I got into Beetlejuice as a kid watching the early-nineties cartoon version, where Lydia is a cute weird goth kid and the title character is her wacky supernatural bestie…

Fanart of cartoon Lydia dancing with Beetlejuice

…so the original movie was pretty off-putting to watch in comparison. Had a good time with this one, though? Not sure if the sequel was really more fun and less sleazy, or if my threshold for being bothered by sleaze is just higher these days.

I’m glad they made it. Some of the proposed BJ sequels over the years have just sounded like dumb gimmicks (apparently “Beetlejuice Goes Hawaiian” was on the table at one point), but this story felt worth telling. And they kept the low-tech practical aesthetic of the original, lots of puppets and claymation rather than CGI, which was a good choice.

Inside Out 2

Riley hits puberty, which means she’s unlocked new emotions! Especially Anxiety. One of the emotional morals here is “planning for bad things is useful to a point, but trying to anticipate every possible bad thing will just give you anxiety attacks.”

The other emotional moral is “repressing the experiences you don’t want to think about will stop you from being your authentic self.” One of the new bonus figures we meet in the depths of Riley’s head is her Deep Dark Secret, which ducks back into the shadows rather than revealing itself. She spends most of the movie desperately trying to impress a Cool Older Girl, a high-school hockey star who happens to be extremely attractive.

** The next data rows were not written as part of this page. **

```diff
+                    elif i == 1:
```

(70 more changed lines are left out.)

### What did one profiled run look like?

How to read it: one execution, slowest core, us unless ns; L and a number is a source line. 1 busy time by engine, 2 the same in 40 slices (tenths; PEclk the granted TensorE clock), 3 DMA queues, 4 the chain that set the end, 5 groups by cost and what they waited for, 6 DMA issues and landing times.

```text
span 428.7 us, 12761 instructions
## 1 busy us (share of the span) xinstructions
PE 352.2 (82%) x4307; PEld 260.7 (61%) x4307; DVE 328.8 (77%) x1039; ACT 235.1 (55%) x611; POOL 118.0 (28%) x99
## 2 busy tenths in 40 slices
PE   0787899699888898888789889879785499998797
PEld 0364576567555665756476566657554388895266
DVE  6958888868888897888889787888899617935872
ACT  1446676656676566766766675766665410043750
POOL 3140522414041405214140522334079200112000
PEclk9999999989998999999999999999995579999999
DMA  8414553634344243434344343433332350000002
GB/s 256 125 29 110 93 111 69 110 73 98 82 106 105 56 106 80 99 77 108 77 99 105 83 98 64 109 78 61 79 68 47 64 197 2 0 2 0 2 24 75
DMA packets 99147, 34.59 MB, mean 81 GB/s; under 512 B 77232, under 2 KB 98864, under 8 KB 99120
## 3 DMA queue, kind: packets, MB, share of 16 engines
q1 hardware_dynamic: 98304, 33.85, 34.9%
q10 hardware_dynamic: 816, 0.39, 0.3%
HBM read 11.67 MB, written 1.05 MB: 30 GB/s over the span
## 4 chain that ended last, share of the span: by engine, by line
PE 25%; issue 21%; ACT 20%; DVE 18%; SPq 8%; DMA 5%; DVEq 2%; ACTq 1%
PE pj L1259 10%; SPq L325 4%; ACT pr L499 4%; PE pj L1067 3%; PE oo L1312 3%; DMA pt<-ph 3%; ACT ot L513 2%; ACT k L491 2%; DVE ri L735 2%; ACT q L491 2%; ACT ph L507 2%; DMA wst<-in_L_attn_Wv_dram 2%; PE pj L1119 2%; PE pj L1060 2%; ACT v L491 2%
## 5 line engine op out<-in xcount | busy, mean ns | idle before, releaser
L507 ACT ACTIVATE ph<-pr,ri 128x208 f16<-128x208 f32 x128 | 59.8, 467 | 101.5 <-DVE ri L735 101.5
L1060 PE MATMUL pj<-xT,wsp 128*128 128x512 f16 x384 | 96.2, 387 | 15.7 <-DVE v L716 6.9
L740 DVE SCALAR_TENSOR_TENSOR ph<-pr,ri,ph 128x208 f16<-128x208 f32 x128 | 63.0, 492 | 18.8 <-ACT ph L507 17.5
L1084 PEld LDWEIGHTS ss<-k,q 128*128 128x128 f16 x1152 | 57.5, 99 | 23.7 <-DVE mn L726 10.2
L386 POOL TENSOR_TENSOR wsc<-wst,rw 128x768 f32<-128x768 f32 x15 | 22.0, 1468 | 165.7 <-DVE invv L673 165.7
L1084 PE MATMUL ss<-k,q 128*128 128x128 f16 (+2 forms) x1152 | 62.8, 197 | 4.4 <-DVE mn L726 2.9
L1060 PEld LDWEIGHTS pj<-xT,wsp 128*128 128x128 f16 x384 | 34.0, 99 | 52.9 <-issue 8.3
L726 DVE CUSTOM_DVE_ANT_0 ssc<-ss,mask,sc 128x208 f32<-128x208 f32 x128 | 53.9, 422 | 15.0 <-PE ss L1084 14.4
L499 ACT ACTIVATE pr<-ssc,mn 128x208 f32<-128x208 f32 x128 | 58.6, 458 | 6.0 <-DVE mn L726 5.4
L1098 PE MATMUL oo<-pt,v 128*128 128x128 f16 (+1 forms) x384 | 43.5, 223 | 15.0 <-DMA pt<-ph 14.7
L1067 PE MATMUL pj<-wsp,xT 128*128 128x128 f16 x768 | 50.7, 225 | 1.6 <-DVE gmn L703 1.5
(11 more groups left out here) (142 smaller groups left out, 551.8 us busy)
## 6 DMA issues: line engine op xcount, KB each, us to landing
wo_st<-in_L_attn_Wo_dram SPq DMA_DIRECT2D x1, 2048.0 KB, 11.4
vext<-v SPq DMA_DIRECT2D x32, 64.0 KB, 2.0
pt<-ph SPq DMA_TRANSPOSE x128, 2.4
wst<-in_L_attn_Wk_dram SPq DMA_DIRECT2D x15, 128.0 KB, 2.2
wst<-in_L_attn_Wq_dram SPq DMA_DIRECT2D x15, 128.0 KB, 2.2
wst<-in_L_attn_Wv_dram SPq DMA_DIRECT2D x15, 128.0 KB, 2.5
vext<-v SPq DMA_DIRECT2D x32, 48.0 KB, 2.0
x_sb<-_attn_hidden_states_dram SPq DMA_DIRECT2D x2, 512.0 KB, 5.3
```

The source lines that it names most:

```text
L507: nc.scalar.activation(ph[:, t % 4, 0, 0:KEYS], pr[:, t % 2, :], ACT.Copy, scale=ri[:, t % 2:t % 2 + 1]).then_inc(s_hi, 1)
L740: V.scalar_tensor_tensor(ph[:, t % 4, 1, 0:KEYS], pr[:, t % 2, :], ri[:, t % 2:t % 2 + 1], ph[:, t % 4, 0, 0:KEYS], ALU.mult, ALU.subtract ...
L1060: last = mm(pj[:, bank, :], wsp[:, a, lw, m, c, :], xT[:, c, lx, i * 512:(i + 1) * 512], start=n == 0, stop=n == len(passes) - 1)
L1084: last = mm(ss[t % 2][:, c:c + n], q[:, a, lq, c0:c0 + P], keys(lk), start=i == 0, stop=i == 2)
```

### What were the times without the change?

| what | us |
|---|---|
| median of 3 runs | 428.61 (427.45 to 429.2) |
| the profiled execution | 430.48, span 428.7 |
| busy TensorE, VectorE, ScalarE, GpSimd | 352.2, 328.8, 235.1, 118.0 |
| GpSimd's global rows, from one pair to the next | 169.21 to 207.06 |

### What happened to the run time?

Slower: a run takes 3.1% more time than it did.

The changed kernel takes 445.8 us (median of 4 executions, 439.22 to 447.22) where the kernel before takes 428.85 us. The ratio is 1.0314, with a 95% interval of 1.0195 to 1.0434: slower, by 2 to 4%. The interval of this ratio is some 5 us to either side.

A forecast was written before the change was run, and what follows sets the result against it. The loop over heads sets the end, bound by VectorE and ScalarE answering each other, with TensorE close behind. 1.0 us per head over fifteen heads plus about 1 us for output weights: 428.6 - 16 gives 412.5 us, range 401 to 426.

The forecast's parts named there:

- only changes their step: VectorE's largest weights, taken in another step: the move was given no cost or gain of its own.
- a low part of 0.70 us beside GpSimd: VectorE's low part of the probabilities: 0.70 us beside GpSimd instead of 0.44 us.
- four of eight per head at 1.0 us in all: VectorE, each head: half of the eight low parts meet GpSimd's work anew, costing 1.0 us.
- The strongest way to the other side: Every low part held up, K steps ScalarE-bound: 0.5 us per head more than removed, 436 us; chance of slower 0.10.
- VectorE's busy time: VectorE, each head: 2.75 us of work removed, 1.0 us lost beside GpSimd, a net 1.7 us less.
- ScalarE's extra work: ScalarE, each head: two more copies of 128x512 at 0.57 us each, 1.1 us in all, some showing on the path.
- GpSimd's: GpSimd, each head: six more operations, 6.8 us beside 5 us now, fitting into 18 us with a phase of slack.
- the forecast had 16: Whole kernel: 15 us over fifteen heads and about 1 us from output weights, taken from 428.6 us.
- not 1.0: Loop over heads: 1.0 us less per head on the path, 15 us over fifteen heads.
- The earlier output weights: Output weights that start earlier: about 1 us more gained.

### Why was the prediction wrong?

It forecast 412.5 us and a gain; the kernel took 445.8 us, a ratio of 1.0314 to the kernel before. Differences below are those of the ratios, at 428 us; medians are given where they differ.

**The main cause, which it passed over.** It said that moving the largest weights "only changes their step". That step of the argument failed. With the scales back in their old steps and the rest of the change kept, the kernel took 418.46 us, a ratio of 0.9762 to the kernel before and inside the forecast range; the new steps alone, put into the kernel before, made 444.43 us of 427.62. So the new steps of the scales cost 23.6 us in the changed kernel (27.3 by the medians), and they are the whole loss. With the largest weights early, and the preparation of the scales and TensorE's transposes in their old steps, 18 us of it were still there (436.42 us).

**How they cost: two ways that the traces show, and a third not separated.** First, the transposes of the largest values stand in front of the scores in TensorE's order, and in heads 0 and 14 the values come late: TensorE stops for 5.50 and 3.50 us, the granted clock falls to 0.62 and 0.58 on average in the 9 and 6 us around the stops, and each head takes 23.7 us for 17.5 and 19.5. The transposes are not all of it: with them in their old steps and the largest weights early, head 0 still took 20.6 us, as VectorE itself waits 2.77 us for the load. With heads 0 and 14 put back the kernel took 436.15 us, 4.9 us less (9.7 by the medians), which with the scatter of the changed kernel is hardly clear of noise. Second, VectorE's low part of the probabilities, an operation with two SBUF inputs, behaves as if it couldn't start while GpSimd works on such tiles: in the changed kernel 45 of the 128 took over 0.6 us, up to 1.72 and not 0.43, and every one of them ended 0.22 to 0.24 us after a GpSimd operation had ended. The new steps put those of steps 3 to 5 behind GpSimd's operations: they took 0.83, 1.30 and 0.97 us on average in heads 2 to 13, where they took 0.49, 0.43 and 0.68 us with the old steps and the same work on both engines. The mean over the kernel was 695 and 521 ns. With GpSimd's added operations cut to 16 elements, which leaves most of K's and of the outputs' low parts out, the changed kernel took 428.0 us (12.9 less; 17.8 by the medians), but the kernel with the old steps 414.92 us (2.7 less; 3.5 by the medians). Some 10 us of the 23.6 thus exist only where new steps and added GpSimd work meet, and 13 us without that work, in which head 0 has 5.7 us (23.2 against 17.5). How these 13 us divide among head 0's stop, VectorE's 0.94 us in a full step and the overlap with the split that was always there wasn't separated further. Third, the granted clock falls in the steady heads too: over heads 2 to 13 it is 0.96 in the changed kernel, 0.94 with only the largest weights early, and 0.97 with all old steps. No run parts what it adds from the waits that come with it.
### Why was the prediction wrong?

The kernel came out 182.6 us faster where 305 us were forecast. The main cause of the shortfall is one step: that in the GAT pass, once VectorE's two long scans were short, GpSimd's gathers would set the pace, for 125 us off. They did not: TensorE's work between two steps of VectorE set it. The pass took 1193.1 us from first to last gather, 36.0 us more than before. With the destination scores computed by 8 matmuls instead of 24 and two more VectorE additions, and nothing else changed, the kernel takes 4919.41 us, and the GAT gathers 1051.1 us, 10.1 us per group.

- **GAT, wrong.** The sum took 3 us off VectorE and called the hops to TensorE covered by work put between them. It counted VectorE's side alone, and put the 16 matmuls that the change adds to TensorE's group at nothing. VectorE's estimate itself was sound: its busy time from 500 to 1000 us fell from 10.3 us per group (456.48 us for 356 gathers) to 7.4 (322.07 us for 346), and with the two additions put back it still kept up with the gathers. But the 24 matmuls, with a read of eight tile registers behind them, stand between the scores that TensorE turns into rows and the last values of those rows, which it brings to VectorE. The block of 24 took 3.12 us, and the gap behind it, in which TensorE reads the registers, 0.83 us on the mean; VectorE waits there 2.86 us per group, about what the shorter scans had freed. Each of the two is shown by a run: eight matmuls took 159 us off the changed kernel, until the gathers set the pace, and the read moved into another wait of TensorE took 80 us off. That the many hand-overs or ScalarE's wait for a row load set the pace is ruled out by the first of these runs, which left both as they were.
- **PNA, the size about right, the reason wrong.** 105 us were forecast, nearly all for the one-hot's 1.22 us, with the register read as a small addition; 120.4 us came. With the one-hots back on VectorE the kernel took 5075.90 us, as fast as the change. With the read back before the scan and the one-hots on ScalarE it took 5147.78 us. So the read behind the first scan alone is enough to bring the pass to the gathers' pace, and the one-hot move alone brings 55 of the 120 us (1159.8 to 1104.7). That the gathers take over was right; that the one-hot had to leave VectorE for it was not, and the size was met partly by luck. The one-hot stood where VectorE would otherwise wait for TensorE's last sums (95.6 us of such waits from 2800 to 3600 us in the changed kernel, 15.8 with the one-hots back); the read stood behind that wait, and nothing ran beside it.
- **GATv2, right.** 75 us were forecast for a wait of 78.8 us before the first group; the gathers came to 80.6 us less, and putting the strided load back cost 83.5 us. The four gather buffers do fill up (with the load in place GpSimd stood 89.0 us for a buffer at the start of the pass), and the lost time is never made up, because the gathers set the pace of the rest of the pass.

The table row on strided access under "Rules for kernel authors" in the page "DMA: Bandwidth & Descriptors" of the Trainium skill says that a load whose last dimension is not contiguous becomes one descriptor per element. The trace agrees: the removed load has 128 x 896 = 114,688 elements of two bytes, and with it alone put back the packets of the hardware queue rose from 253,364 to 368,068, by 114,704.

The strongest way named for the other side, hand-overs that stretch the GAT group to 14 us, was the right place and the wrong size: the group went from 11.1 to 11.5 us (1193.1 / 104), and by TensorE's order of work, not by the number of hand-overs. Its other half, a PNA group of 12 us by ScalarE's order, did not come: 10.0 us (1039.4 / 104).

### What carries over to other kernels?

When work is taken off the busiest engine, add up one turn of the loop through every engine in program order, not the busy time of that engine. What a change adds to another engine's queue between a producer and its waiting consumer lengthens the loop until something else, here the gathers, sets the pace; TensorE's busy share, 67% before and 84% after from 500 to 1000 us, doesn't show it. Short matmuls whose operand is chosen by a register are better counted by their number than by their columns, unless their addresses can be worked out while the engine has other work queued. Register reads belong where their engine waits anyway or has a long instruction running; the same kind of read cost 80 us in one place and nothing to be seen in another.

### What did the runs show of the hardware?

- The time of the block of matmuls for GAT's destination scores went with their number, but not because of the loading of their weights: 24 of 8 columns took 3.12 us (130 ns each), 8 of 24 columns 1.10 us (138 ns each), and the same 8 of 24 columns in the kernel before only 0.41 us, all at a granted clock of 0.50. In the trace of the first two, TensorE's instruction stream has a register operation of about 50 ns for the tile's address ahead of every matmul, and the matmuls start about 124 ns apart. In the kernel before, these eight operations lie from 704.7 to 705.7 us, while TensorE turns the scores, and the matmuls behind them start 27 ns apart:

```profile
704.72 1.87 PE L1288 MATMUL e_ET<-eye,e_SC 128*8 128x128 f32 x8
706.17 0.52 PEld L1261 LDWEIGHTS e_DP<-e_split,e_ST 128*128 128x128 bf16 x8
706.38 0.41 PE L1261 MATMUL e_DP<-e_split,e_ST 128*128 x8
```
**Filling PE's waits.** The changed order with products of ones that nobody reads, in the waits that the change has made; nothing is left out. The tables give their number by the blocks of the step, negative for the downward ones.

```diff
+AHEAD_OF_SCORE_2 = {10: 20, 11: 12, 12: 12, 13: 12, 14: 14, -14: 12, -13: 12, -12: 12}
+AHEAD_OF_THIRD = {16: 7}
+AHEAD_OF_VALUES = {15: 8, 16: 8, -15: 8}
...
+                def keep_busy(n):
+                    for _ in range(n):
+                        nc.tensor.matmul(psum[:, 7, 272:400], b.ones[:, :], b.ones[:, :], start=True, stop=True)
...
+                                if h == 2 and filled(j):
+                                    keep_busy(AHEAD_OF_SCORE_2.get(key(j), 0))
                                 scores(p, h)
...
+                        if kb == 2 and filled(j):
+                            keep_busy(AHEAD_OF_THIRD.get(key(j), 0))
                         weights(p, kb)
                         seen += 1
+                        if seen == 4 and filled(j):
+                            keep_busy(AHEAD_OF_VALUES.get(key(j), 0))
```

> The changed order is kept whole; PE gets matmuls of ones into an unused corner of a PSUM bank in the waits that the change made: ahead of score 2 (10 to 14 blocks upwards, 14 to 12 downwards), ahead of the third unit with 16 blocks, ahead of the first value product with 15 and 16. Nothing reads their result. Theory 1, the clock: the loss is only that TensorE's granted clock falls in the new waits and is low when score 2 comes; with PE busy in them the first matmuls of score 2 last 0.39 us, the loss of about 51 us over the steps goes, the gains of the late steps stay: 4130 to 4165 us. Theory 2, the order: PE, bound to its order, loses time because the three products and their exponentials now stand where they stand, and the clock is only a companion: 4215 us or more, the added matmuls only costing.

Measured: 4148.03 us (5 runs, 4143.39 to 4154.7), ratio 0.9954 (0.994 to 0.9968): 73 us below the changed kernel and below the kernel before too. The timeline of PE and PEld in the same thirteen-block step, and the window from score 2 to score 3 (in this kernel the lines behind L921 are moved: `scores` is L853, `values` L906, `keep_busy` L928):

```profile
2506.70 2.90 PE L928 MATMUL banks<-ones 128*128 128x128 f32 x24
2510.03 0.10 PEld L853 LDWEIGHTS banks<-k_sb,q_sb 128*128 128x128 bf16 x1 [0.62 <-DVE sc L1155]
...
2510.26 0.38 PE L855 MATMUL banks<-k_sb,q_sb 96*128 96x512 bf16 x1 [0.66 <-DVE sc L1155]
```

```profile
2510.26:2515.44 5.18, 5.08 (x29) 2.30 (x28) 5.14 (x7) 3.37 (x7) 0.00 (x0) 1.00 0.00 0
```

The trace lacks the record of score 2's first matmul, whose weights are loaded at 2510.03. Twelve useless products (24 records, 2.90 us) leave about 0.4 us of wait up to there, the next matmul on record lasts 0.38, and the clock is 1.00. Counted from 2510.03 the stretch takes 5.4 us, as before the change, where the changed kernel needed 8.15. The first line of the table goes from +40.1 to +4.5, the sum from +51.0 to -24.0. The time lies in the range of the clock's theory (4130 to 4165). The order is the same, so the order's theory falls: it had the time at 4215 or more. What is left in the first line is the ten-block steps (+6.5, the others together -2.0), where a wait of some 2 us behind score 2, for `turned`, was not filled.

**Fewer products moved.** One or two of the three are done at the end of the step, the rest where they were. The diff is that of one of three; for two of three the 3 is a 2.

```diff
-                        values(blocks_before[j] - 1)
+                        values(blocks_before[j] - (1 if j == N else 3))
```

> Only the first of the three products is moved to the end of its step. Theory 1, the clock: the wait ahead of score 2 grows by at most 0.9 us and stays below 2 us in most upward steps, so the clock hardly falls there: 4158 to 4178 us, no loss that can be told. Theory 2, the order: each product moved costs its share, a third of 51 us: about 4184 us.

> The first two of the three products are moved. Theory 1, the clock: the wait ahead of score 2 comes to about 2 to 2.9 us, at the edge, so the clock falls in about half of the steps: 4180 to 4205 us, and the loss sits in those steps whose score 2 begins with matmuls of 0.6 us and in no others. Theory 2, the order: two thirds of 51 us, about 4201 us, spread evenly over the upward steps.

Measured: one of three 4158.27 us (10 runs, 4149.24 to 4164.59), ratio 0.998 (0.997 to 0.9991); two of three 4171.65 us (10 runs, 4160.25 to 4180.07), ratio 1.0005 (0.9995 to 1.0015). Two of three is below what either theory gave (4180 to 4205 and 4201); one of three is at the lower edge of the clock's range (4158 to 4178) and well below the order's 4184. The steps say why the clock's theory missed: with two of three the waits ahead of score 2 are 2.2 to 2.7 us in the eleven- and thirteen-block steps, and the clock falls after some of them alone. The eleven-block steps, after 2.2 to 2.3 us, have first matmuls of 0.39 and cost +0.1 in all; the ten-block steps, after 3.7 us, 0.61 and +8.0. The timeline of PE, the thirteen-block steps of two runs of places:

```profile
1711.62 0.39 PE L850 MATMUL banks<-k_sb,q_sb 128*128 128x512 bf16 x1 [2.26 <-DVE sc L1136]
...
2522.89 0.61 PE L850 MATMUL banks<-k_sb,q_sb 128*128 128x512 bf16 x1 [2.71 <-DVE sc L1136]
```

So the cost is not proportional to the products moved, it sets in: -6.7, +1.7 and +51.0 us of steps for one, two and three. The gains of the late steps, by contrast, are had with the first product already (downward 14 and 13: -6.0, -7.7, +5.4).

I’m not surprised that Disney executives kept giving Pixar editorial notes about “this is coming off as too gay, fix it,” but I am disappointed. Cowards.

Belle

Very-loose anime adaptation of Beauty and the Beast. Our heroine hasn’t been able to sing IRL since her mother’s death, but when she realizes she can handle singing through her VR avatar in a virtual online community, she accidentally becomes the biggest pop star in the metaverse. Also, makes friends with a monstrous VR avatar (who turns out to be a sad boy with an abusive parent IRL).

The soundtrack in this is amazing. Including the English-dubbed versions of the vocal tracks. Not long after watching, I went and legally purchased the OST, and have not regretted it.

The art is nice, especially in the lovely VR world. And the plot is…a perfectly serviceable excuse to deliver the soundtrack.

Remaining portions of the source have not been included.